• [What you are asked to do]:
Scan the material for the word "mult", then return every line where it appears.
═══ Given data ═══
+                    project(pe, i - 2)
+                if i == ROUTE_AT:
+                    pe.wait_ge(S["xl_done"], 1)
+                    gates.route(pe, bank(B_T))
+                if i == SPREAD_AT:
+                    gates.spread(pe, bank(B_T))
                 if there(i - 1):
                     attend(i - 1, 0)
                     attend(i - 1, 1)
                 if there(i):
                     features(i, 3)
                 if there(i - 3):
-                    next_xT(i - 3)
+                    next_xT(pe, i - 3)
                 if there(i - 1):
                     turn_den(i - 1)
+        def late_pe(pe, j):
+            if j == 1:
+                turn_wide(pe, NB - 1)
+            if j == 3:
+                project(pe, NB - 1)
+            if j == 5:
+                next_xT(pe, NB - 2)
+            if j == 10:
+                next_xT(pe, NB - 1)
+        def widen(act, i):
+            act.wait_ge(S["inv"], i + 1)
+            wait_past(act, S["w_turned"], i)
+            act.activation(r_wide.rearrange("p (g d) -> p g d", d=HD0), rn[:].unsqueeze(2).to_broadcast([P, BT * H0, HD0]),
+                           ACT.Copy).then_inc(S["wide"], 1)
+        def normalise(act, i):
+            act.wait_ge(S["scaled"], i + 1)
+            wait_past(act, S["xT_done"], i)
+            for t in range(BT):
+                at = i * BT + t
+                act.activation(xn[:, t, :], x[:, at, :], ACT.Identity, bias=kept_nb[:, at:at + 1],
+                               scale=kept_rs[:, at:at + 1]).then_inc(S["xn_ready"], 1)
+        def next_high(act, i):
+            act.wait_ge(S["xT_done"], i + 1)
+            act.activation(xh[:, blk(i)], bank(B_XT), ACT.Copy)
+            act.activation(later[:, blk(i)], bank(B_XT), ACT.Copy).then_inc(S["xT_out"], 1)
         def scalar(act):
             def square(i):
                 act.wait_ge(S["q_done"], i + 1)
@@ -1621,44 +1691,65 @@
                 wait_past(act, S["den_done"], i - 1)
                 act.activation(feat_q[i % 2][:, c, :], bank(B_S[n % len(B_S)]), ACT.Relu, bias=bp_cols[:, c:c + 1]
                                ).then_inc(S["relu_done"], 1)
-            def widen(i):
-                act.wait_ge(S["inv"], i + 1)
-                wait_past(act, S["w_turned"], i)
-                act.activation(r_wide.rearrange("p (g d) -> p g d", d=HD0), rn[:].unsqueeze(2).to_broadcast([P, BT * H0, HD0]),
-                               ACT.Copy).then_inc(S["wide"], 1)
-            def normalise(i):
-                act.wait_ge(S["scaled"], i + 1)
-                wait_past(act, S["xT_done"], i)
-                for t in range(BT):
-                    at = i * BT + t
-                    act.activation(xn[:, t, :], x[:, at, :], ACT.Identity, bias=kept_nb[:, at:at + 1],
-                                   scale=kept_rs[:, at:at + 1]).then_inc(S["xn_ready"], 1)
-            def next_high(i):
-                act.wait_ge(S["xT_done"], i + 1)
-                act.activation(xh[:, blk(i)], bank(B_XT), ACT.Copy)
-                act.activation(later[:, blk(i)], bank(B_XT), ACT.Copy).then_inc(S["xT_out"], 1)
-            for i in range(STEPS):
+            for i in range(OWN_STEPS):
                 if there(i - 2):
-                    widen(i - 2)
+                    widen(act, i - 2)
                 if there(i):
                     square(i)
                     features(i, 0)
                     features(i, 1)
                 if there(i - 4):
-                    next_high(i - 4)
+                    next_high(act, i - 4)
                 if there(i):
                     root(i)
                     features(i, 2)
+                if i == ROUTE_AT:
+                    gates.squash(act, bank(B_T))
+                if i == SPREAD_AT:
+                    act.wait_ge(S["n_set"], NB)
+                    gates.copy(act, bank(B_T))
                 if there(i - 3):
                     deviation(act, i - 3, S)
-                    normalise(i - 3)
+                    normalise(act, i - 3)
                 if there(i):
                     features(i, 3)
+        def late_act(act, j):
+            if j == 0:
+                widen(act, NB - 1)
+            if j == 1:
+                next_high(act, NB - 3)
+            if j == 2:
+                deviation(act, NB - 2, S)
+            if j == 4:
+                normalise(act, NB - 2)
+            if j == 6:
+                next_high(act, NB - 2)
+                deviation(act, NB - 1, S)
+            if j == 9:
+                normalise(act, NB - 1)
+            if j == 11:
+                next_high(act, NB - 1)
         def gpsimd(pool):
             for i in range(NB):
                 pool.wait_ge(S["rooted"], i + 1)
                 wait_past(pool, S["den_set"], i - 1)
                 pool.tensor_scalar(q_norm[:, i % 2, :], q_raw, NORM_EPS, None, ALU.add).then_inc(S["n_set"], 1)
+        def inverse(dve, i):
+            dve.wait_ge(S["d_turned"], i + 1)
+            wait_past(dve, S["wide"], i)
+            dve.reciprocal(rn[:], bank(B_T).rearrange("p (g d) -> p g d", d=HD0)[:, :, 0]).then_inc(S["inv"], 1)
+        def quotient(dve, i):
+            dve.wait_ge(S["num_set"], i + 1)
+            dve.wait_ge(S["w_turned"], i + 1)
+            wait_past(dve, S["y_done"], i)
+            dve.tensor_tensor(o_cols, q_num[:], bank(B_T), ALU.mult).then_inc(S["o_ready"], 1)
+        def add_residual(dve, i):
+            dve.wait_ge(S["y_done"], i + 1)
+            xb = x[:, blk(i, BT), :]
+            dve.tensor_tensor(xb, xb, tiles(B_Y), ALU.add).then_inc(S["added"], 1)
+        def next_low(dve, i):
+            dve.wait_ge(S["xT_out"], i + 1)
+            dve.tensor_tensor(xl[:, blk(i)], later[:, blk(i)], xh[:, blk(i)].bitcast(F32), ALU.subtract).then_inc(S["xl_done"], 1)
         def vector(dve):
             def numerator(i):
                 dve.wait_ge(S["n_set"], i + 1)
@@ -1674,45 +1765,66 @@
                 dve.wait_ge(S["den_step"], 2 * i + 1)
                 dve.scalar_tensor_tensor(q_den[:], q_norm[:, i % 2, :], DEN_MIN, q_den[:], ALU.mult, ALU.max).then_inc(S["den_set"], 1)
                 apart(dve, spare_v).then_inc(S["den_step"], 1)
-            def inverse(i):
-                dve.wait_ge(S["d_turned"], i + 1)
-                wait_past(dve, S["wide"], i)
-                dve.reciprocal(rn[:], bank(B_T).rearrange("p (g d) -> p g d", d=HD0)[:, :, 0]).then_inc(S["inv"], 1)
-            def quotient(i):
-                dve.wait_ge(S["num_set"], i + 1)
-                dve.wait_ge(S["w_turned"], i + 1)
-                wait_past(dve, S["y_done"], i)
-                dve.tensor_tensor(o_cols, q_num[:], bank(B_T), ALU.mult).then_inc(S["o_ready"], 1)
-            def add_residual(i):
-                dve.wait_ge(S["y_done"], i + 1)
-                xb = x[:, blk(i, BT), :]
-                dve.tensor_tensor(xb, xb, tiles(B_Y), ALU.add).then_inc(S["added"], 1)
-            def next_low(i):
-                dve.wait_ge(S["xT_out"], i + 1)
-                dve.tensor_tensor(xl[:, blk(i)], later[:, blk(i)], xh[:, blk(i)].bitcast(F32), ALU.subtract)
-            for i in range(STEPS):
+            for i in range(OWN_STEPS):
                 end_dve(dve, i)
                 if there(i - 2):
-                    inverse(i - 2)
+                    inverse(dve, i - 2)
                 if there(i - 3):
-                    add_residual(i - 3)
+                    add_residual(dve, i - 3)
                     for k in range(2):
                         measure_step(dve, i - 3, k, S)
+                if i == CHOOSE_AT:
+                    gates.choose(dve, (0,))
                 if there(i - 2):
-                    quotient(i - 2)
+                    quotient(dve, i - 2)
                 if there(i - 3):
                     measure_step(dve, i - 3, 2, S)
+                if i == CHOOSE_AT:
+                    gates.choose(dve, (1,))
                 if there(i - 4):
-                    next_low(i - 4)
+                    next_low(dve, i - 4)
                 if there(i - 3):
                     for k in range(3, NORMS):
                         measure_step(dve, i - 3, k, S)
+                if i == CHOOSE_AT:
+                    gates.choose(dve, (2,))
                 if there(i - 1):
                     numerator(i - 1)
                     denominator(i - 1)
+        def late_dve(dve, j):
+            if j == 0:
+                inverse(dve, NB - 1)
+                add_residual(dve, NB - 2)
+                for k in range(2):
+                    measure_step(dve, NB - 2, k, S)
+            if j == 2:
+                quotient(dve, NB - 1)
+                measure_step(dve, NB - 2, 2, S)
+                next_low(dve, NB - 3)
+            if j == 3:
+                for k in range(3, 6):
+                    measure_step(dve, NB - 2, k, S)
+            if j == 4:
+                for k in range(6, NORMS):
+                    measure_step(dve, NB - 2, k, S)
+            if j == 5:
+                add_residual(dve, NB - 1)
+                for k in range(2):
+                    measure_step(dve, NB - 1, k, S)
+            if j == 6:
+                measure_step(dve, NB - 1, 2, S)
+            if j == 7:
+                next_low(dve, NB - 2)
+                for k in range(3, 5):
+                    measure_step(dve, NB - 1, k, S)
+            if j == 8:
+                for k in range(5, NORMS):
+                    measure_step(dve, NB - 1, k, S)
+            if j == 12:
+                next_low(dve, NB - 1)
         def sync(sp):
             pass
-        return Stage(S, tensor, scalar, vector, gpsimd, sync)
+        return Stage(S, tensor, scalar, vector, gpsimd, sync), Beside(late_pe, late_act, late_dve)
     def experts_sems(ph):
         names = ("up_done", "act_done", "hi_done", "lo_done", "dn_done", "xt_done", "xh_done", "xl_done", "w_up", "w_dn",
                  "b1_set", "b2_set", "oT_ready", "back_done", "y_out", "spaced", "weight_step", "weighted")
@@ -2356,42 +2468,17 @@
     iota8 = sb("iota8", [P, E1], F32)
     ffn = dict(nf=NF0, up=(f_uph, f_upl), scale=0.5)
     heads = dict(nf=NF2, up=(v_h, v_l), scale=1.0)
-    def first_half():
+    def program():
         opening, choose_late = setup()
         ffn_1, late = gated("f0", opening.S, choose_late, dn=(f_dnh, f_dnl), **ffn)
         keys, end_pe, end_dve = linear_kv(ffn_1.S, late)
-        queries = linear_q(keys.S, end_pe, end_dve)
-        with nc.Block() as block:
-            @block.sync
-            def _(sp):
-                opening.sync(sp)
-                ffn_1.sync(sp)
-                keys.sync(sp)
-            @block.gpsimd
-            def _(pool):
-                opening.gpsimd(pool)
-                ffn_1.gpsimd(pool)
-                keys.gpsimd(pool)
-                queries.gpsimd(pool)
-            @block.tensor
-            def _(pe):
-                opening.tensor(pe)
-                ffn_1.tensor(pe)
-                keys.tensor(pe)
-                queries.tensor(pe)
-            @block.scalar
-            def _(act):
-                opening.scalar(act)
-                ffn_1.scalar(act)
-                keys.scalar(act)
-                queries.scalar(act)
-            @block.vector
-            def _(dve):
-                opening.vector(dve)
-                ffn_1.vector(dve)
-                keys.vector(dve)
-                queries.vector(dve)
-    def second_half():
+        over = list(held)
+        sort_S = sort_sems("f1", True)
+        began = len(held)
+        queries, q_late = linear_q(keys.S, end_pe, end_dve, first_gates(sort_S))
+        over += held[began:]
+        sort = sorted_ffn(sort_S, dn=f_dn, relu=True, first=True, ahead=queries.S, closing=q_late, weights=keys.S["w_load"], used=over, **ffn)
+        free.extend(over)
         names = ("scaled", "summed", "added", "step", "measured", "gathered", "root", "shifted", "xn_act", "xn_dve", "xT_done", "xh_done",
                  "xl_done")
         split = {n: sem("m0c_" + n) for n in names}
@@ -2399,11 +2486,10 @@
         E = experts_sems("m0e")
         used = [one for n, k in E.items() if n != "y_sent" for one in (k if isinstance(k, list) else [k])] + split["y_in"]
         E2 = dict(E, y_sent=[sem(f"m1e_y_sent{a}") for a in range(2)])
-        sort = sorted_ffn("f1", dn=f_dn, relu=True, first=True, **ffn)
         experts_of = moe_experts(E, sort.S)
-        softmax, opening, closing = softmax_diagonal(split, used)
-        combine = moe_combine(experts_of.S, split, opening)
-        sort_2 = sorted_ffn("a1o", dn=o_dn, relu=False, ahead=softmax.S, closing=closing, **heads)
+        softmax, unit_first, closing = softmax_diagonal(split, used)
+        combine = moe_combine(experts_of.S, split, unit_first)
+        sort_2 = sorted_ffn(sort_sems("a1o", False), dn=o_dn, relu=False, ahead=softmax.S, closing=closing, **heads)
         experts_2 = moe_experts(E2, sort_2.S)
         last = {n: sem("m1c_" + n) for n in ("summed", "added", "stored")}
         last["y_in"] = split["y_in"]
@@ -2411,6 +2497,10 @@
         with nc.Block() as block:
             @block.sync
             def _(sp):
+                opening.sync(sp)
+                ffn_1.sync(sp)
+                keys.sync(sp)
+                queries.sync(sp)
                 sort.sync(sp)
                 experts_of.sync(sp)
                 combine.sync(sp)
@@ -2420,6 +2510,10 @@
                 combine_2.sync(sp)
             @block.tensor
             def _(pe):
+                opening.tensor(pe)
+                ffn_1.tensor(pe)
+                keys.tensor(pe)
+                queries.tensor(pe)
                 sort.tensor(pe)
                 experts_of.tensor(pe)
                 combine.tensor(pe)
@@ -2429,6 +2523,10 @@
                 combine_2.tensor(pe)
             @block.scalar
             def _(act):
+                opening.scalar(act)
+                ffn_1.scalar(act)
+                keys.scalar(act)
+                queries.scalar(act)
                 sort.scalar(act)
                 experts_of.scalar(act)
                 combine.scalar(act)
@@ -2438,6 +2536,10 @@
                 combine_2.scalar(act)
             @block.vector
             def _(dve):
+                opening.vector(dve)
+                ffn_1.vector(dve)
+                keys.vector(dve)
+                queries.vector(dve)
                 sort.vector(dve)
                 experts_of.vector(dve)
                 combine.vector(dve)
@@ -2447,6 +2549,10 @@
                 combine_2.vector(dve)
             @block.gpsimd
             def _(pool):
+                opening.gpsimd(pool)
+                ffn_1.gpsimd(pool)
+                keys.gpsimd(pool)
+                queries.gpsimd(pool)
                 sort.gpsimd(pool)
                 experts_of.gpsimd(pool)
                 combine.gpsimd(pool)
═══
• [Task solution]:
+            dve.tensor_tensor(o_cols, q_num[:], bank(B_T), ALU.mult).then_inc(S["o_ready"], 1)
                 dve.scalar_tensor_tensor(q_den[:], q_norm[:, i % 2, :], DEN_MIN, q_den[:], ALU.mult, ALU.max).then_inc(S["den_set"], 1)
-                dve.tensor_tensor(o_cols, q_num[:], bank(B_T), ALU.mult).then_inc(S["o_ready"], 1)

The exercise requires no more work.